Każdemu z nas od czasu do czasu zdarzają się niepokojące sny, z których gwałtownie się wybudzamy. Koszmary nocne mogą być wywołane stresem, stanami lękowymi, słabą jakością i brakiem snu, a nawet rozwojem groźnej choroby.
W jednym z badań naukowych stwierdzono, że nieprzyjemne sny u pacjentów z Parkinsonem są związane z pogorszeniem się zdolności poznawczych i większym ryzykiem wystąpienia demencji w późniejszych latach.
Dr Abidmi Otaiku z University of Birmingham postanowił sprawdzić, czy taka sama zależność dotyczy zdrowych osób. Wziął pod lupę wyniki trzech wcześniejszych badań, podczas których przez kilka lat uczestnicy wypełniali kwestionariusze dotyczące jakości snu i byli oceniani pod kątem sprawności umysłowej.
Naukowiec przeanalizował dane 2600 osób w wieku 79 lat i starszych oraz 600 osób będących w przedziale wiekowym 35-64 lat. U żadnego z uczestników na początku wcześniejszych badań nie zdiagnozowano demencji. Celem analizy przeprowadzonej przy użyciu oprogramowania statystycznego, było sprawdzenie, czy u osób skarżących się na niepokojące sny, pojawiały się zaburzenia funkcji poznawczych i objawy mogące świadczyć o demencji.

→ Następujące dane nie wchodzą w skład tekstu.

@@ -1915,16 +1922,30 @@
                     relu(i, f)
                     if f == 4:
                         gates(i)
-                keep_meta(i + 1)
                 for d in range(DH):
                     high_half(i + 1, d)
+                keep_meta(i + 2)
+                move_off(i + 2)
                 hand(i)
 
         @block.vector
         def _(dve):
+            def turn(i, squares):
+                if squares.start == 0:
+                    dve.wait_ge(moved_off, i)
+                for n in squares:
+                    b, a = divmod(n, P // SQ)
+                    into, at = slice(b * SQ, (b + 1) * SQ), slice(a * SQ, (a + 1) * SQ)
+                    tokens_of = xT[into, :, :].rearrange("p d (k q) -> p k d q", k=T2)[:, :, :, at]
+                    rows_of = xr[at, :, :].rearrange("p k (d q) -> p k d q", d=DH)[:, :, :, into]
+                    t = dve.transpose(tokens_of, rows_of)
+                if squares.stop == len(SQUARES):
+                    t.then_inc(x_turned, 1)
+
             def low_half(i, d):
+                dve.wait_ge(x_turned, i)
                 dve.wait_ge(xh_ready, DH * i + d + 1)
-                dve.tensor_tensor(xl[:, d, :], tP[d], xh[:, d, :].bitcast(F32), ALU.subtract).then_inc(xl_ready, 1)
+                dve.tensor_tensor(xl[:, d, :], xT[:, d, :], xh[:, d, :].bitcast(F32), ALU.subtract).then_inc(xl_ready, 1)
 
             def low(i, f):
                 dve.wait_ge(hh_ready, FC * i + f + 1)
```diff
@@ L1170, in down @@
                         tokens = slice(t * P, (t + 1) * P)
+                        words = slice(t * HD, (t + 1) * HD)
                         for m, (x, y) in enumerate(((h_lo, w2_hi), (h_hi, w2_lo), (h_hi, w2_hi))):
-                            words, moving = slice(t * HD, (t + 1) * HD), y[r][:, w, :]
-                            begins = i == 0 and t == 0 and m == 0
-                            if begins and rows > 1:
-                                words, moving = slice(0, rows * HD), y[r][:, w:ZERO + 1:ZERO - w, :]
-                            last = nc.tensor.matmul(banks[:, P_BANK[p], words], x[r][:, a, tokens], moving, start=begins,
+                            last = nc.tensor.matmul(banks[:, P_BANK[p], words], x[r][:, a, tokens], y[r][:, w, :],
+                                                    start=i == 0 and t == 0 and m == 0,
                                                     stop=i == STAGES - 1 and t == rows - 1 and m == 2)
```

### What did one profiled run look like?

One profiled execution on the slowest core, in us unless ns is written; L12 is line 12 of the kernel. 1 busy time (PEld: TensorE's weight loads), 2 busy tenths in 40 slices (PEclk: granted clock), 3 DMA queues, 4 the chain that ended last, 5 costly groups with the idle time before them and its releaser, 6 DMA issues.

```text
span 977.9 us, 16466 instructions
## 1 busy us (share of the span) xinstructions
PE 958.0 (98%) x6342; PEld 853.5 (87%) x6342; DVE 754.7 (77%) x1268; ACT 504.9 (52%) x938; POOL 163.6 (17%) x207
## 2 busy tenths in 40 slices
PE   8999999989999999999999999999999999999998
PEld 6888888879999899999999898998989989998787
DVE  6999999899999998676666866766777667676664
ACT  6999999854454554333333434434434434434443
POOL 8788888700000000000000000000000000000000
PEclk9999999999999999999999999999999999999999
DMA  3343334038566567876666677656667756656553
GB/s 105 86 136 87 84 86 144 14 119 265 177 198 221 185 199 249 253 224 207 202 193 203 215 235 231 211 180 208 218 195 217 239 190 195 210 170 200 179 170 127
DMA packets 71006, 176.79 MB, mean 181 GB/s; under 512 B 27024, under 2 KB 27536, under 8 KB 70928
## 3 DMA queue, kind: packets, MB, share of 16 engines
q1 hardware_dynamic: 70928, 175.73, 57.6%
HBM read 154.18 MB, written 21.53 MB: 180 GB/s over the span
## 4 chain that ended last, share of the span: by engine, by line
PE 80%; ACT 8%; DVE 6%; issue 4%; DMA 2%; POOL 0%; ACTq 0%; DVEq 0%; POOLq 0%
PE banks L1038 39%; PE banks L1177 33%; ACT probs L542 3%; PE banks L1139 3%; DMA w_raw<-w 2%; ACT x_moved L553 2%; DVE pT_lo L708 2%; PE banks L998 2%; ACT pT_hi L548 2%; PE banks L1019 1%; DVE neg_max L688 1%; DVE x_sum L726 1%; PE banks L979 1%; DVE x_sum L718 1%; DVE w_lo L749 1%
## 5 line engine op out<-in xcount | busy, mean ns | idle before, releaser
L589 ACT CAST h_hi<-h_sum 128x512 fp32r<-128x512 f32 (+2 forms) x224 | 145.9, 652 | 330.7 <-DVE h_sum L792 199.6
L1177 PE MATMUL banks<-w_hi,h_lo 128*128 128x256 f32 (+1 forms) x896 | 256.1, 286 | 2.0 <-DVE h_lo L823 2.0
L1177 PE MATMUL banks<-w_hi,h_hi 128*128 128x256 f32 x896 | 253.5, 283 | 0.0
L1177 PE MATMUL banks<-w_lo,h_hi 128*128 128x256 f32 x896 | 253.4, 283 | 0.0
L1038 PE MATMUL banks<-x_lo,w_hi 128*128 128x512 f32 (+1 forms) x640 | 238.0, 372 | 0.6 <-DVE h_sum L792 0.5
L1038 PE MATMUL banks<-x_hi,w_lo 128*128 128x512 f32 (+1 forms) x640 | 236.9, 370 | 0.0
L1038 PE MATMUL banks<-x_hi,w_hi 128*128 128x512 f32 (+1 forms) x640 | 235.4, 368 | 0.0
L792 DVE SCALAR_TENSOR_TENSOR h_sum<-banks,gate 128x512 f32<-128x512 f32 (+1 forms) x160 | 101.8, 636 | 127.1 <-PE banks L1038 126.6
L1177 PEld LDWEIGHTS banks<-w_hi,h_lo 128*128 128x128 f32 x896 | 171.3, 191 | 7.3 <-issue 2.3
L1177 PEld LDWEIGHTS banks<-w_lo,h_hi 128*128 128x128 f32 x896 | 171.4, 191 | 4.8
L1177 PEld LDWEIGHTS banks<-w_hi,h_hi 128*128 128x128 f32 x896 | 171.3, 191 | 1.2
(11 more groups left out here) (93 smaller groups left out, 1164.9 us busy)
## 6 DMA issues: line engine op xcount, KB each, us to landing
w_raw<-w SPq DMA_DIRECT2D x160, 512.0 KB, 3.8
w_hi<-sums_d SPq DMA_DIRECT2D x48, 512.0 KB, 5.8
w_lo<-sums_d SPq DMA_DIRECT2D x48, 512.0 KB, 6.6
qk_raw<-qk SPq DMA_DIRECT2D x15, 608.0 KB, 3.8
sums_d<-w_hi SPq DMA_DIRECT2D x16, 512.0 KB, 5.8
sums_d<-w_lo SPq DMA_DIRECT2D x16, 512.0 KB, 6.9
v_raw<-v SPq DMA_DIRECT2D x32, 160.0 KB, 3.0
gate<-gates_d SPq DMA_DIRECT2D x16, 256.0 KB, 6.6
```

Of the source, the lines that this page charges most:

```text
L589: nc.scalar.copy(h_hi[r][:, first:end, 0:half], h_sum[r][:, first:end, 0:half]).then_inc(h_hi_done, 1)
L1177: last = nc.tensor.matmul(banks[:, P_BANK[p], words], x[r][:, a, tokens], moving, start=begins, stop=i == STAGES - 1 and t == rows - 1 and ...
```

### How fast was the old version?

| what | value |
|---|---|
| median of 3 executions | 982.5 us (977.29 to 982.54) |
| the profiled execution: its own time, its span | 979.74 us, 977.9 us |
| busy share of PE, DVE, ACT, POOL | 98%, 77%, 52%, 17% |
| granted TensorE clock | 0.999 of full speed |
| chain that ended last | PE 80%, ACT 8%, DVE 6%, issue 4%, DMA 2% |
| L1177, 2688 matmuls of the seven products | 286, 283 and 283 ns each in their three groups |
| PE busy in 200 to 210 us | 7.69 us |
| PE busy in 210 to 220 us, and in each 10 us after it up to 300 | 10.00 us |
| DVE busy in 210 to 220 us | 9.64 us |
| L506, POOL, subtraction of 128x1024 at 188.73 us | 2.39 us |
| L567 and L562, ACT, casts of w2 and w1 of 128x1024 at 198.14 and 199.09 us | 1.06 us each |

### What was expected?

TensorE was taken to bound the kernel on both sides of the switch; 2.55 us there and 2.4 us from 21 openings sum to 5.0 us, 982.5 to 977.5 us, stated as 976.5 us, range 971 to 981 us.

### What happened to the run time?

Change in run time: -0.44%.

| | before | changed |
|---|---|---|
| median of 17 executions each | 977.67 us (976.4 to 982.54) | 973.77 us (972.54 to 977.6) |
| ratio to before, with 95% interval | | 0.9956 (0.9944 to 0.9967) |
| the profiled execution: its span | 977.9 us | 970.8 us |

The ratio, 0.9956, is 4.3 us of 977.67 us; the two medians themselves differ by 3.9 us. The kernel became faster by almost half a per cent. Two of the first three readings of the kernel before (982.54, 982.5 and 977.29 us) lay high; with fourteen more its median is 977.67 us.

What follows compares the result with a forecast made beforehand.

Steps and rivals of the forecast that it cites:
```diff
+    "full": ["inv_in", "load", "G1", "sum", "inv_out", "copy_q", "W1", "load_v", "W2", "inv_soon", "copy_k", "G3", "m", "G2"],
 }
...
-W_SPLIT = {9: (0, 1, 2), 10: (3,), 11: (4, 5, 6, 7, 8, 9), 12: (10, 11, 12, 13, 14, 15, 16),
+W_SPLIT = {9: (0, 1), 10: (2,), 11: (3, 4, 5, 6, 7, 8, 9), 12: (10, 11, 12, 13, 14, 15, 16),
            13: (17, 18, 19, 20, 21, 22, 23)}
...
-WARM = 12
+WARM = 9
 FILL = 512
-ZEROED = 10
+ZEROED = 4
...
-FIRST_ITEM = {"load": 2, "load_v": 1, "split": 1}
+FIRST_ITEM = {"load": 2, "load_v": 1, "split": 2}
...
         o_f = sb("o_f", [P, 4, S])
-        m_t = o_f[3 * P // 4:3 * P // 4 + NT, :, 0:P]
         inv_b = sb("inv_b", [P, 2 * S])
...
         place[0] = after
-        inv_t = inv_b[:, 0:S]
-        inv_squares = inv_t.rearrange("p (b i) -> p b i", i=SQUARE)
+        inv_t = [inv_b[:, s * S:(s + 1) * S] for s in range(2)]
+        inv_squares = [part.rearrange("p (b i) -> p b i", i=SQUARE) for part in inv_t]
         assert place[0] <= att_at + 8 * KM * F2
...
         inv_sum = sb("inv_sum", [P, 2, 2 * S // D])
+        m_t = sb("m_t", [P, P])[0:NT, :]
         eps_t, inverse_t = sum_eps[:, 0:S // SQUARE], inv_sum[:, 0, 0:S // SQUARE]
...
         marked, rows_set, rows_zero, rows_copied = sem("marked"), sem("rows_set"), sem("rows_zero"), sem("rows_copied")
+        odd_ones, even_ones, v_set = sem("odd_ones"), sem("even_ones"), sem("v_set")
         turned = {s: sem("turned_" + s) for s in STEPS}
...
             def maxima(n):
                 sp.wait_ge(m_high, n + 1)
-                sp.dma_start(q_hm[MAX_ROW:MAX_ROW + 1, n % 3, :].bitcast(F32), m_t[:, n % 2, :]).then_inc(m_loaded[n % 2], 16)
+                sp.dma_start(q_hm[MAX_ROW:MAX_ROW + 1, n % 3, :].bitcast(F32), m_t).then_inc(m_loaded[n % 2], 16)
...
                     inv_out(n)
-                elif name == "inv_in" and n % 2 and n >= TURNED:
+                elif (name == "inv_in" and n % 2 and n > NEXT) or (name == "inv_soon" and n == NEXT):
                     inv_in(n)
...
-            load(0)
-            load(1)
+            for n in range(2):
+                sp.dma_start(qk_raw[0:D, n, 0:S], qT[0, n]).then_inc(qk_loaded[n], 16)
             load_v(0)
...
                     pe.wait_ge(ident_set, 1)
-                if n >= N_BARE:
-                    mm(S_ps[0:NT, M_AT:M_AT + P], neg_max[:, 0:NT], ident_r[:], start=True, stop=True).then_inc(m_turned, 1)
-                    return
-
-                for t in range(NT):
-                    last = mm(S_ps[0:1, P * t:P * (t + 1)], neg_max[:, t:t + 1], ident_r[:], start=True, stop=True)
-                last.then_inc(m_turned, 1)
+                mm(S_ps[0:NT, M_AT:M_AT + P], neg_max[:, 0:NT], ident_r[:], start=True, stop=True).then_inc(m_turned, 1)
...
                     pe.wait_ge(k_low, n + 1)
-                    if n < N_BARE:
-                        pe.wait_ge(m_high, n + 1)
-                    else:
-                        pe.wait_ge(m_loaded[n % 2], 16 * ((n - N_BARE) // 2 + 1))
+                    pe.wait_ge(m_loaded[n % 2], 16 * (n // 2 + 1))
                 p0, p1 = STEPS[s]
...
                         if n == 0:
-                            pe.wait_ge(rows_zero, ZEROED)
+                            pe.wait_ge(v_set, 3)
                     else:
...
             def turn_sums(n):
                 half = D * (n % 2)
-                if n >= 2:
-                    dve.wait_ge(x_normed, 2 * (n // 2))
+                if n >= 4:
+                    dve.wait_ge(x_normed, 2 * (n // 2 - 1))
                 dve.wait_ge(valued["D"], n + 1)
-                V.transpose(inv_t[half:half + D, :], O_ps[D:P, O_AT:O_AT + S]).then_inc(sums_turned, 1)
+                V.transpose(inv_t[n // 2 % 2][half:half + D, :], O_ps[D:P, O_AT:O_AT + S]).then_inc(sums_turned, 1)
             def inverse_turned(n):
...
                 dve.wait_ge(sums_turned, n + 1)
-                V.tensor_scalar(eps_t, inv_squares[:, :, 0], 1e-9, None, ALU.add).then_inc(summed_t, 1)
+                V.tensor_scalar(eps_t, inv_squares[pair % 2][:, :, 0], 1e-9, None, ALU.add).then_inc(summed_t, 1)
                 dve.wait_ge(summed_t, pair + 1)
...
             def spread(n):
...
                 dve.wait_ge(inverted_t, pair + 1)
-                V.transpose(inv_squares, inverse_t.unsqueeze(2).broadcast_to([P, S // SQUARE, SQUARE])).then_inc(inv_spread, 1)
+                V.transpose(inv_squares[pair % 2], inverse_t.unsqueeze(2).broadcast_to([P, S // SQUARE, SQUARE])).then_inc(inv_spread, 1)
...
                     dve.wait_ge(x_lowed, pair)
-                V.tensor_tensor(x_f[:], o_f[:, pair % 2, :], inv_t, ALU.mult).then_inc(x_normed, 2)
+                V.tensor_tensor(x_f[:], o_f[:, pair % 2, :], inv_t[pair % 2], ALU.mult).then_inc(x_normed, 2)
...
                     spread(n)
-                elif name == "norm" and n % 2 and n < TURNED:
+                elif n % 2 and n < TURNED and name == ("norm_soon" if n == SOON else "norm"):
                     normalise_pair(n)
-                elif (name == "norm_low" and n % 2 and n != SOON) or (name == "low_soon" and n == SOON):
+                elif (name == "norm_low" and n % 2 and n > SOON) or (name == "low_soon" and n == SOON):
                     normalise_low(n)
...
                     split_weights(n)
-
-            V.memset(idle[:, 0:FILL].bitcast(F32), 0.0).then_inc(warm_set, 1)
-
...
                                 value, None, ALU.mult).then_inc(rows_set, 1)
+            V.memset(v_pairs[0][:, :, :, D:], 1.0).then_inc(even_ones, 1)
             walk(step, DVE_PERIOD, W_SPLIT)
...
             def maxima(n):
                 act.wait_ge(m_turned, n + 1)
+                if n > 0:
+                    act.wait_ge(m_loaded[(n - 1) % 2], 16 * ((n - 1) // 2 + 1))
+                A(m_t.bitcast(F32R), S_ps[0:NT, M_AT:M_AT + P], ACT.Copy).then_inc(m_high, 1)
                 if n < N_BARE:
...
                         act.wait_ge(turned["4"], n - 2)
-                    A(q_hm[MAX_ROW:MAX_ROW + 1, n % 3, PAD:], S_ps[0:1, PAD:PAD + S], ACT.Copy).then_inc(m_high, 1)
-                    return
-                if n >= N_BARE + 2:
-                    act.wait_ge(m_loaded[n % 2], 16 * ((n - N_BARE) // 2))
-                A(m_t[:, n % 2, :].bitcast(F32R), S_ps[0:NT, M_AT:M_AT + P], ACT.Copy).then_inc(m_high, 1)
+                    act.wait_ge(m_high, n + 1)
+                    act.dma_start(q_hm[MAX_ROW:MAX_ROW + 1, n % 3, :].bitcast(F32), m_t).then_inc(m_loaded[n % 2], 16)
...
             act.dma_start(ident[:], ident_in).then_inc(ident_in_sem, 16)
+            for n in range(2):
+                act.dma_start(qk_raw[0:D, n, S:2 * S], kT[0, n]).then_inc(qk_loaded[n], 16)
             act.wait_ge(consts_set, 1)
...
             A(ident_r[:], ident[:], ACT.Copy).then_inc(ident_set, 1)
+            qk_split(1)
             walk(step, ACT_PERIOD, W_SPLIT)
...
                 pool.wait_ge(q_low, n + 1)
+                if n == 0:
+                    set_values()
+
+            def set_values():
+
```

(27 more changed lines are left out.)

Okazało się, że osoby w średnim wieku, u których przynajmniej raz w tygodniu pojawiały się koszmarne sny, były czterokrotnie bardziej narażone na pogorszenie funkcji poznawczych, w porównaniu z tymi, którzy rzadziej doświadczali koszmarów. Z kolei starsi uczestnicy eksperymentu często zgłaszający niepokojące sny byli dwa razy bardziej narażeni na pojawienie się demencji w późniejszych latach. Zdaniem dr Otaiku, neurodegeneracja, zachodząca w prawym płacie czołowym mózgu utrudnia kontrolę nad emocjami w czasie nocnego odpoczynku, przez co pojawiają się koszmary.
Czytaj też: Oto 5 objawów raka wątroby. Nie bagatelizuj
Wiemy, że choroby neurodegeneracyjne, takie jak parkinsonizm i choroba Alzheimera, często zaczynają się wiele lat przed zdiagnozowaniem. U niektórych osób, które już cierpią na chorobę podstawową, złe sny i koszmary mogą być jednym z najwcześniejszych objawów – stwierdził autor badań.